The following three main aspects of jurisprudence have developed -

  • (a) Natural Law -
    arose as a theory with regard to the unchangeable laws of nature that all of our legal institutions should look to try to match, with notable theorists in this area of study including Lon Fuller. It is important to appreciate that this theory of jurisprudence is usually most effectively summarised by the maxim that 'an unjust law is not a true law' and is also most closely associated with morality and with the 'intentions of God'.

    This is because of the fact that natural law theory seeks to effectively identify a moral compass to guide the state's lawmaking power when it is execised for the good of society. But it is also necessary to look to recognise as to what is consiered morally right and wrong will clearly very distinctly from place to place and also in terms of time as society develops.

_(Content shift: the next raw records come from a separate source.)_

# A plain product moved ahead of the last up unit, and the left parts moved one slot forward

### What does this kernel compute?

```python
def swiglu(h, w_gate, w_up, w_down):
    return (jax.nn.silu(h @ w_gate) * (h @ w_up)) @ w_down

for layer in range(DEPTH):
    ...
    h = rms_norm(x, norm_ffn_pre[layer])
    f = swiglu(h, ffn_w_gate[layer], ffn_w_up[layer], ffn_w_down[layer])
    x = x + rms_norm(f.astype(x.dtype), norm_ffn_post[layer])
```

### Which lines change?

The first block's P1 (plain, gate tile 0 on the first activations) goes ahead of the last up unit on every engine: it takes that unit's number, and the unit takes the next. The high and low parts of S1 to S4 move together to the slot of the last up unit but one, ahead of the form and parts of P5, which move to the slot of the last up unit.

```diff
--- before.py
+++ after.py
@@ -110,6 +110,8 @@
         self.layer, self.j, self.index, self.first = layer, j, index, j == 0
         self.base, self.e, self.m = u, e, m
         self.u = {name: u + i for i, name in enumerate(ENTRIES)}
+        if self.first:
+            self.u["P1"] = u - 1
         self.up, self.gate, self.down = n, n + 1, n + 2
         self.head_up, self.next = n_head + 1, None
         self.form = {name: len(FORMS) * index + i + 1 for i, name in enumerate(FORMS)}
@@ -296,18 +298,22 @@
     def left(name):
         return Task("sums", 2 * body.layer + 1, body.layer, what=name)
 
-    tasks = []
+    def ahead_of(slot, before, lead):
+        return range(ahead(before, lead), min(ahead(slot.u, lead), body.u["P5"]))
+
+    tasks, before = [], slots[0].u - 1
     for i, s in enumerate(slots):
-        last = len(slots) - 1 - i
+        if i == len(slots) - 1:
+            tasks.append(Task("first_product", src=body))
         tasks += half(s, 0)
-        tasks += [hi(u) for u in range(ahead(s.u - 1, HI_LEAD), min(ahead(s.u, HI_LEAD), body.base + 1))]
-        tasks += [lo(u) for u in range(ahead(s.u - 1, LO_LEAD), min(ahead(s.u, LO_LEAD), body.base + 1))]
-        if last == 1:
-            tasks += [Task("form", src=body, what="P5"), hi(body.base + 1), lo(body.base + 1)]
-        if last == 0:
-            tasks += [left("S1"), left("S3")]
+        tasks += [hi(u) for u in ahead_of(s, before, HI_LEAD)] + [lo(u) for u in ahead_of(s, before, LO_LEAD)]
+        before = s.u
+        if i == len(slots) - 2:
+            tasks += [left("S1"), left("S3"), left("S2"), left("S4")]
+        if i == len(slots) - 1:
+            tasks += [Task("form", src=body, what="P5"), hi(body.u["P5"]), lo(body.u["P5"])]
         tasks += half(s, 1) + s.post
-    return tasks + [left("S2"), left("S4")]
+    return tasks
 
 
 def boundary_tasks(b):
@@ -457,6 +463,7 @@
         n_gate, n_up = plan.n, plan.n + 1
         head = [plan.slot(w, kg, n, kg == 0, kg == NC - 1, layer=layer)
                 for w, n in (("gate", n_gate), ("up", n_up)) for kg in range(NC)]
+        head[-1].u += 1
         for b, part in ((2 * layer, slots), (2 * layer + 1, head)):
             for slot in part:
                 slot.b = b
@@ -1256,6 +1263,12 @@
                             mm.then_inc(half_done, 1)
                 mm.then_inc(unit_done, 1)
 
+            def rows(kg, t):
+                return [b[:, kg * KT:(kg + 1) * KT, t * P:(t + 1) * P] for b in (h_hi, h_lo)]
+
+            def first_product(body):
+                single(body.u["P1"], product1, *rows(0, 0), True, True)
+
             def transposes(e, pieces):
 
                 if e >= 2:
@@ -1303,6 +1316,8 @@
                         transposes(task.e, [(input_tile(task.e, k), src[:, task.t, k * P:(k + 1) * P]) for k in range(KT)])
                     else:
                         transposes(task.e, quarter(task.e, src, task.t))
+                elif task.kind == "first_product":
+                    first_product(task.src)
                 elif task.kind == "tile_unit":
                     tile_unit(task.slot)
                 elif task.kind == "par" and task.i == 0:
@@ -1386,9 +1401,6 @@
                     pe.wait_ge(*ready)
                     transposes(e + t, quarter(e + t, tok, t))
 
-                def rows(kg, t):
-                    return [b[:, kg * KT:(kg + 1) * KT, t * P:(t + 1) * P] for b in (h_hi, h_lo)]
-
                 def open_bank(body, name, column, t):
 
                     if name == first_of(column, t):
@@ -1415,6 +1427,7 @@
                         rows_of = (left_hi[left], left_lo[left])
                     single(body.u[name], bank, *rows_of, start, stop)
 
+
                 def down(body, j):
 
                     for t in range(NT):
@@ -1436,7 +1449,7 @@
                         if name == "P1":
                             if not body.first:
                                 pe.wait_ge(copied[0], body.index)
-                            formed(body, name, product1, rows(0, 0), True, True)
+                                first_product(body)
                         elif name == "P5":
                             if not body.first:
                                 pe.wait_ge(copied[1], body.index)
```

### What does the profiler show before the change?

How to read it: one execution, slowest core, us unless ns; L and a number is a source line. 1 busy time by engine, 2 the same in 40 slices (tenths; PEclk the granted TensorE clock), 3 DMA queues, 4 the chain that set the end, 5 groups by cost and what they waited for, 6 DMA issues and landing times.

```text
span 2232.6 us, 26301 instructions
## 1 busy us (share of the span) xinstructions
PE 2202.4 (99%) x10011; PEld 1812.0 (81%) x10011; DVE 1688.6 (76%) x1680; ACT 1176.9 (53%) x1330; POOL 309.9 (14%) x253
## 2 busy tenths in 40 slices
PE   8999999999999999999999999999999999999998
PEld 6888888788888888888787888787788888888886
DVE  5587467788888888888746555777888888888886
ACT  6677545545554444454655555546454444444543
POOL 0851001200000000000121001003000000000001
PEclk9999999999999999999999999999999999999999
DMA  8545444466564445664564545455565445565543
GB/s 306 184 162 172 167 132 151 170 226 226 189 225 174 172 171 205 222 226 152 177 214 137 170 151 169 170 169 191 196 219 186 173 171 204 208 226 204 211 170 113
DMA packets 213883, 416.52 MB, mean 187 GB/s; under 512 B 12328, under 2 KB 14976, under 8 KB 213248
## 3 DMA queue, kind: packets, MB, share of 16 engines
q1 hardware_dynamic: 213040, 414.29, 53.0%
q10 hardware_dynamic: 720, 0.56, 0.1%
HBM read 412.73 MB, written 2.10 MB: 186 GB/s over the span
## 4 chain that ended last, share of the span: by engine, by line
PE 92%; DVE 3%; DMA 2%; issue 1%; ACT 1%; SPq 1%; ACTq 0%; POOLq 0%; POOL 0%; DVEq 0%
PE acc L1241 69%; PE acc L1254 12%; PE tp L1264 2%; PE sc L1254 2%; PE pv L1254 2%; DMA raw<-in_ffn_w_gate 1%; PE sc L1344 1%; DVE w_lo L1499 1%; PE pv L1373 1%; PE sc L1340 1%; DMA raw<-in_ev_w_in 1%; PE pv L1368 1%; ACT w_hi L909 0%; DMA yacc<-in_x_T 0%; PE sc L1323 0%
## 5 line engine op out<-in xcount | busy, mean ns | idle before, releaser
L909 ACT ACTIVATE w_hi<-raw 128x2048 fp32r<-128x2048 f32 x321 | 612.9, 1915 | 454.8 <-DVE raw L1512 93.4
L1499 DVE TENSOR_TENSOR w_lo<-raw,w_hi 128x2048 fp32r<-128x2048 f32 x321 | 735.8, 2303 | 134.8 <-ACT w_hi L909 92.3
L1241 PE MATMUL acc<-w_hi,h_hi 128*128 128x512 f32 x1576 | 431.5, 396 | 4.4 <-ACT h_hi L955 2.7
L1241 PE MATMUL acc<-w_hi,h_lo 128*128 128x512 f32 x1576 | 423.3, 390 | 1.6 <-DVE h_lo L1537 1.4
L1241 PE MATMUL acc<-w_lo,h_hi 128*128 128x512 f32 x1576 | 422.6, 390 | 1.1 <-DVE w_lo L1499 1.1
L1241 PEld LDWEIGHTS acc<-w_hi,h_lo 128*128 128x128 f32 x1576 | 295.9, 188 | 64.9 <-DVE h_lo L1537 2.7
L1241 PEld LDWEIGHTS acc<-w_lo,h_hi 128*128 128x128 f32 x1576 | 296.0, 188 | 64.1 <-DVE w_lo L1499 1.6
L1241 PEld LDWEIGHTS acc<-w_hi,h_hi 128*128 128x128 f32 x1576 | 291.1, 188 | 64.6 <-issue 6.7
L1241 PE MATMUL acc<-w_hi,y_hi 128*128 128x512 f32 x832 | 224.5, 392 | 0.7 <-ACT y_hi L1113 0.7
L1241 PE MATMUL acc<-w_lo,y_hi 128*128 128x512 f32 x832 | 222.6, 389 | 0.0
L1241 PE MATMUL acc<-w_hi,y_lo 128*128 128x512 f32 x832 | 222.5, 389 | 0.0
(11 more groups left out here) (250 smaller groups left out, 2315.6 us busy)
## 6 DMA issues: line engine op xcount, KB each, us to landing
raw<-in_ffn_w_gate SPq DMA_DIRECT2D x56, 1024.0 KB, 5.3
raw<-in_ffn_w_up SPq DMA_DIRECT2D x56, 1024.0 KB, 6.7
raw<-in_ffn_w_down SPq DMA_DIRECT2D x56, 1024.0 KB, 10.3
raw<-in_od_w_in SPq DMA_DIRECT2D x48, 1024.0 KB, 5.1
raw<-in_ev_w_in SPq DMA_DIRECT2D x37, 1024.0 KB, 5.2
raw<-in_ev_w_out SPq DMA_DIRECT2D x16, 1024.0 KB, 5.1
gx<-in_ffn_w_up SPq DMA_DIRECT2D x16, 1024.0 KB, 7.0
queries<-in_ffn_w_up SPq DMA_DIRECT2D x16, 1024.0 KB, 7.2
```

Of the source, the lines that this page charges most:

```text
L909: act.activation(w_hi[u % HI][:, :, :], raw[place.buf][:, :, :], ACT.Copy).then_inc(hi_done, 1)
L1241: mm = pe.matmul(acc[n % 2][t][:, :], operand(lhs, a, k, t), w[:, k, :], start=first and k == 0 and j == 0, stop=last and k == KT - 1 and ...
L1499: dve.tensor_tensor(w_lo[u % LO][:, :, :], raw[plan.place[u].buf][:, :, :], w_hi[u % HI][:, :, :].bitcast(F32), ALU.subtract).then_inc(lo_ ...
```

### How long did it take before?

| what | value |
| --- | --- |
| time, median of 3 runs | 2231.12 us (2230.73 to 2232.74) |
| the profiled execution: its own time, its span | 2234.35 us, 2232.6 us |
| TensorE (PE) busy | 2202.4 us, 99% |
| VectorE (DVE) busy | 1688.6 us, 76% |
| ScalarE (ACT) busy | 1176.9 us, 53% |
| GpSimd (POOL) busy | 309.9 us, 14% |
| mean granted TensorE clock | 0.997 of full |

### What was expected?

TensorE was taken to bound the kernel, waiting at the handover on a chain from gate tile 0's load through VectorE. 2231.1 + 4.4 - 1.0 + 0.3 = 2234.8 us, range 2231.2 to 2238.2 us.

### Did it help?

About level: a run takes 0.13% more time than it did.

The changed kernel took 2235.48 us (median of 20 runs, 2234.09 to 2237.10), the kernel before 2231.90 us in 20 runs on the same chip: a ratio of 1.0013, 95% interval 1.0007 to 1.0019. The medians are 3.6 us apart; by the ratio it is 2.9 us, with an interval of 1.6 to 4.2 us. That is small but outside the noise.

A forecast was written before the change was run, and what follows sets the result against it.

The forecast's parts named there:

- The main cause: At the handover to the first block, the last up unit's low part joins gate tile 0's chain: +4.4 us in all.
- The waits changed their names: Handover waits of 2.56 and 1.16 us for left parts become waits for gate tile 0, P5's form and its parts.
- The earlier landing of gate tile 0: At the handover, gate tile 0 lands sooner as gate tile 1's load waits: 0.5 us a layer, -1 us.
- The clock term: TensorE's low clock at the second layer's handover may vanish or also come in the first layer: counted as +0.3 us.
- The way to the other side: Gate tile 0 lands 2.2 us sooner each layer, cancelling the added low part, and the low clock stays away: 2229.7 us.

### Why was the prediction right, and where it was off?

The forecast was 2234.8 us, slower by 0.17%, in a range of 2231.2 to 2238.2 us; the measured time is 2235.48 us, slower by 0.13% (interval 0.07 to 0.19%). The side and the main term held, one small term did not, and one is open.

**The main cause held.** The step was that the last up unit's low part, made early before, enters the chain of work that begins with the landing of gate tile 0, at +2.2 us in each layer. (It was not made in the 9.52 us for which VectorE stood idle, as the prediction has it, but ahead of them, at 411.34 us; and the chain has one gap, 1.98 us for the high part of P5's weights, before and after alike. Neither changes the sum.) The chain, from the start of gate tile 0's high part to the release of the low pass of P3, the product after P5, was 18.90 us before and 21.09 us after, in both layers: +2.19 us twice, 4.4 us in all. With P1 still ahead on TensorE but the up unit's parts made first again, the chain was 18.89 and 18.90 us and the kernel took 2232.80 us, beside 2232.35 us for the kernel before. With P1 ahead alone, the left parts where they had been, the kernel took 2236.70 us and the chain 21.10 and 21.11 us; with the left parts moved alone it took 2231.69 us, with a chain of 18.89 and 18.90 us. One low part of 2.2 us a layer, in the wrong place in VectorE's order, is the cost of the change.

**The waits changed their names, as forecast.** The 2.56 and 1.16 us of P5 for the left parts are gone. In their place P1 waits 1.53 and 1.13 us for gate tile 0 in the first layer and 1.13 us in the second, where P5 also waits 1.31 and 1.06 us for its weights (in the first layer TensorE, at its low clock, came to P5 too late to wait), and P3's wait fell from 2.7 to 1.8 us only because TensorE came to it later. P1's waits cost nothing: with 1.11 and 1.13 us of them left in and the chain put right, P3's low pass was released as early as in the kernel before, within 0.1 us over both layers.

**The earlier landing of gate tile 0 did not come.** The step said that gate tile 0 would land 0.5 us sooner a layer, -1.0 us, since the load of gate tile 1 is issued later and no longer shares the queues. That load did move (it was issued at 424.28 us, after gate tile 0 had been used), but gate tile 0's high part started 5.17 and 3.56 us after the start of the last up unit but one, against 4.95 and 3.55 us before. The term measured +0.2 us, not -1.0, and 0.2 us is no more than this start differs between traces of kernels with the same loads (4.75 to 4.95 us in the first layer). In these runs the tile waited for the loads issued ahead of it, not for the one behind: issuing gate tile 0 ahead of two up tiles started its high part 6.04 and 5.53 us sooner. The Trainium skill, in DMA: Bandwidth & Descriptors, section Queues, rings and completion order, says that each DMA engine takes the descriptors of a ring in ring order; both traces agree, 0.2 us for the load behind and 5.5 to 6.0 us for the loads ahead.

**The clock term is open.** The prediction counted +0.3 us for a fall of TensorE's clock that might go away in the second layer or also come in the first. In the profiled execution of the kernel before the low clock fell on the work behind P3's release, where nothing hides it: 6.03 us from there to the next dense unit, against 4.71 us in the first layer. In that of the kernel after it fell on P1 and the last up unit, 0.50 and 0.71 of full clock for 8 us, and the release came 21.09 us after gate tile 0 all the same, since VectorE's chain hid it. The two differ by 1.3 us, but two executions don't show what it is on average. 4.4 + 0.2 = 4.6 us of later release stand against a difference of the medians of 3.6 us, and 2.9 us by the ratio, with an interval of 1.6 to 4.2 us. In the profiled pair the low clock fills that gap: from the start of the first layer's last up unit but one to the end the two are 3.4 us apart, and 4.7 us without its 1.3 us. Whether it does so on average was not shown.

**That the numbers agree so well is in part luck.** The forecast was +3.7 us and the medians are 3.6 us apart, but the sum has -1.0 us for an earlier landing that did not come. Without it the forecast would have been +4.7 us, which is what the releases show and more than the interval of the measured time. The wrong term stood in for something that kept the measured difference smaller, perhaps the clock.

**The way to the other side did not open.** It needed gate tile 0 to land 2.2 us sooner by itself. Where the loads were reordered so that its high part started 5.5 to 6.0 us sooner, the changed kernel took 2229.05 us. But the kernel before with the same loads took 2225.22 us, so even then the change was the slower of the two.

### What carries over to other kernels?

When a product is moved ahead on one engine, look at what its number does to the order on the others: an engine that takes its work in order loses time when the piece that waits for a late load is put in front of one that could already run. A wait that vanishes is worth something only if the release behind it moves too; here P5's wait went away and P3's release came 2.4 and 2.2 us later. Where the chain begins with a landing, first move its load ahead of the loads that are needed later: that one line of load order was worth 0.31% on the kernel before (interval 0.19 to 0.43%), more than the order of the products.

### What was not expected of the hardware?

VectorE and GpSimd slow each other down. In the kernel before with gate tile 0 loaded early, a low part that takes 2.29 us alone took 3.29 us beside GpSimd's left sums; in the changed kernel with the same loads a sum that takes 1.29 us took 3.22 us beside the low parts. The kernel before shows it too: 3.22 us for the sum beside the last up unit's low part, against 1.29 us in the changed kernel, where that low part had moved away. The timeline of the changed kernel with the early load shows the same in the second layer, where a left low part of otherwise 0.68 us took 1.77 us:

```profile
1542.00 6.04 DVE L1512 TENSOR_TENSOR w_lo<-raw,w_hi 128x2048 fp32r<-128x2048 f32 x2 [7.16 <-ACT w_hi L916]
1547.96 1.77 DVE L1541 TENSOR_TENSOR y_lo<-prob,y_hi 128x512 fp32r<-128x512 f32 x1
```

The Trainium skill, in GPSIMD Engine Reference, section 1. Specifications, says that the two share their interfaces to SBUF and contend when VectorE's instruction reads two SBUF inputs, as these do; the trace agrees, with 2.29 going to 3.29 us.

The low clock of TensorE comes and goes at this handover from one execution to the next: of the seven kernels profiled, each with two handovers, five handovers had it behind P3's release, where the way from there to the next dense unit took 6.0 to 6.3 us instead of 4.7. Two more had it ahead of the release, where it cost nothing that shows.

  • (b) Analytic Jurisprudence -
    is concerned with the inquisitive nature of academics carrying out their studies in this area - asking questions like 'What is law?'; 'What is the relationship between law and power/sociology?'; and, 'What is the relationship between law and morality?' - with notable theorists in this area of study including H. L. A. Hart and John Austin. Therefore, with this in mind, this area of legal theory looks to utilise a neutral point of view and descriptive language when looking to refer to aspects of legal systems by asking what something 'is' rather than what it ought to be.

    Consequently, this area of legal theory is clearly not concerned with the hyperthetical, only the reality of a given situation within a set of circumstances at a particular time in a particular place.

  • (c) Normative Jurisprudence -
    recognises what law ought to be in an ideal world and overlaps this idea with both moral and political philosophy, in relation to as to whether the law should be obey, why law-breakers should be punished, the use of regulation, and as to how the judiciary should reach its judgments with notable theorists in this area including John Rawls.

    Consequently, on this basis, it is to be appreciated that legal theory in this area is concerned with much more than merely analytical acpects, as the normative theories look to be more evaluative by asking the questions about what lies behind the law so as to gain a far greater understanding of what makes the law.